Deep Learning

11 Apr 2017

Prologue

As we mentioned in previous sections, the pipeline of image recognition can be polished by reconsidering its workflow. Now it looks as shows in figure:

After the image is preprocessed as needed, the features will be extracted. Then these features are used for model training. This is actually so called Shallow Learning, which focuses on the expert knowledge in image processing in our task. It’s kind of limitation here, cause the learning results also intensively depends on the feature selection part. In contrast to shallow learning, Deep Learning is raw data-oriented representation learning approach. It’s normally supplied by the data in the raw form. There inputs are passed through a parametrized computational graph that’s much more representational. This graph usually has many layers and optimized by gradient-based schema. During the training the important features will be activated by this computational graph without extra feature extraction process. Now the most popular deep visual learning model is Convolution Neural Network. Let’s throught it out briefly.

Convolution Neural Network

Comparing with densely connected feed forward neural network, convolution neural network (CNN) needs much few parameter. At one side it use sparsely connections in neural layers, at another side the subpooling mechanisim provides a probability to share parameters between neurons. I’m not going to depict is deeply, cause there are lots of articals talk about theoretically. You’d better to inform them yourself.Brielfy to say, it works af follows.

Forward propagation

With a convolution filter with fixed size the input neurons are not fully connected with the inputs. From it the feature will be activated. These features will be subsampled in subsampling layers. There are two subsampling strategies: Mean-Pooling, which calculates the mean in a pooling filter size. Max-Pooling determines the maximum of the activated maps in a pooling filter size. After subpooling the results will be continuously convoluted as needs. The activated maps after $n$ - convolution layers are connected densely with feed forward neural network as we used before. The class scores are calculated in the last dense layer by using Entropy loss.
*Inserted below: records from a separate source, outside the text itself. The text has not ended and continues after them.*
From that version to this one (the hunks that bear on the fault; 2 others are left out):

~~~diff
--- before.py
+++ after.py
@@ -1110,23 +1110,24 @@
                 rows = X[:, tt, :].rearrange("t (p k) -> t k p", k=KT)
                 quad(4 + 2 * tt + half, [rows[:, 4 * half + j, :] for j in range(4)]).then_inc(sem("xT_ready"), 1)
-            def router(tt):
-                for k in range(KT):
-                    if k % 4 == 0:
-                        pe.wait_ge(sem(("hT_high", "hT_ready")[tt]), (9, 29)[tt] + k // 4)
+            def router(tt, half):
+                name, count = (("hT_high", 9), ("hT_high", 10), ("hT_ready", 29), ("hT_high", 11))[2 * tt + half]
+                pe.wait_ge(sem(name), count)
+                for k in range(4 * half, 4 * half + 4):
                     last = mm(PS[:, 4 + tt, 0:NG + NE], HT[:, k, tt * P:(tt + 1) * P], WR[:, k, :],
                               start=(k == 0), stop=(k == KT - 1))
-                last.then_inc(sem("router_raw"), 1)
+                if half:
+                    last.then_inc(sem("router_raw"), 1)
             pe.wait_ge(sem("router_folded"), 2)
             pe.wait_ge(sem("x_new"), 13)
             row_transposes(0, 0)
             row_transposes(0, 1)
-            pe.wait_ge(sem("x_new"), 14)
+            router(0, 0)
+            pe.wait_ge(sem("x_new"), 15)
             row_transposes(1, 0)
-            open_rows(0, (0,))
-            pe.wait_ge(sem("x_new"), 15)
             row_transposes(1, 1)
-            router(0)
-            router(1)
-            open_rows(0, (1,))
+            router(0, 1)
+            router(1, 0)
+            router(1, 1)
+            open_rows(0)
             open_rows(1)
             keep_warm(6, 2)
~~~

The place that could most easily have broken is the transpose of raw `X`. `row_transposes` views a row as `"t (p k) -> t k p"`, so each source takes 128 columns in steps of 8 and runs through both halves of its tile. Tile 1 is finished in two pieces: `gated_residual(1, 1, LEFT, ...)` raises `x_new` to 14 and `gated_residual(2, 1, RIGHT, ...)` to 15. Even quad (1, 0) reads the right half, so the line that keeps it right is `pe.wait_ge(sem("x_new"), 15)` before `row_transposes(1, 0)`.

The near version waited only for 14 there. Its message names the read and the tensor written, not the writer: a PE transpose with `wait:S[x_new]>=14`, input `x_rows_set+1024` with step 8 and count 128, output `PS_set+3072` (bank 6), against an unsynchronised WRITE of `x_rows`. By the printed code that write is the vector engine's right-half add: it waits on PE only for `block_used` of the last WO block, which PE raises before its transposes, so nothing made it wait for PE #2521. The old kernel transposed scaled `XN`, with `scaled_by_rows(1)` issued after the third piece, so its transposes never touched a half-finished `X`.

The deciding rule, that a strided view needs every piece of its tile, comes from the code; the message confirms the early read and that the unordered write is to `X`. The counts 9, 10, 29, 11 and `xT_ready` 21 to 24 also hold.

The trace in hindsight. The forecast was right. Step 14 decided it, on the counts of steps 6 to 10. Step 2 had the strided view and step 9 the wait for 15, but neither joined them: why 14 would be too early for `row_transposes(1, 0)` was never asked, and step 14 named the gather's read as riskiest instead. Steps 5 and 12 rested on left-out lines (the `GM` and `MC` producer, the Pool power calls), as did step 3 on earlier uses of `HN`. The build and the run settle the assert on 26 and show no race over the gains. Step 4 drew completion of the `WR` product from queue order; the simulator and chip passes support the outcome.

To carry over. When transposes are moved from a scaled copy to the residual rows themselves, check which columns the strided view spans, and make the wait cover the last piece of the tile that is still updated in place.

With convolution operation and subpooling the parameters share there weight in a filter size. It’s called weight-sharing.

Backward Propagation

The scores is back propagated from last layer to the first convolution layer. For learning such a network by means of training examples, it turns to learn a input-output pattern correspondingly. The information of training samples is usually not sufficient by itself to reconstruct the unknown input-output mapping uniquely. Therefore we have to face the Overfitting problem. To conquer this issue we may use the regularization method. Normally it has the following definition: $\begin{equation} (Regularized\ cost\ function) = (Empirical\ cost\ function) + ( Regularization\ parameter) \times ( Regularizer), \end{equation}$

In our case the empirical cost is the entropy cost we got and we use $L2$ regularization as regularizer. The regularization paremeter $\lambda$ is determined normally by validation design.

Implementation

After showing the necessary techniques in deep learning consicely, let’s go back to our classification problem. Here I used one convolution layer and a mean-pooling layer. The sub pooled features will be fed to a dense neural layer. Its strcuture is very simple. For optimizing the computational graph I used the Stochastic Gradient Descent SGD+Momentum. Ususally the SGD works alone well, but at the saddle points the cost function nudges very hesitated. In order to make the learner lernens effectively, the Momentum is introduced. As in following figure depicts, the cost function has benn reduced ineffectively at the first 20 iteration in first epoch. After then it converges very smoothly.

Top: The cost function of cnn Bottom: the activated mapping in the first convolution layer

As the input singal got forward propagated, the features turn to be much form or object oritend. I’m not showing here that this structur is the best design. But it works for some numbers even better than MLP + HoG we trained previously as shows in the following figure

This model is actually not deep enough and it can be dramatically improved by tweaking its structur, i.e. say using ReLU for activation or Batch Normalization to normalize the inputs in each convolution layer.

Conclusion

In contrast to models we introduced in previous sections, deep learning models need less image processing knowledge. The model strucutre has the ability to detect the most important features in inputs on its own.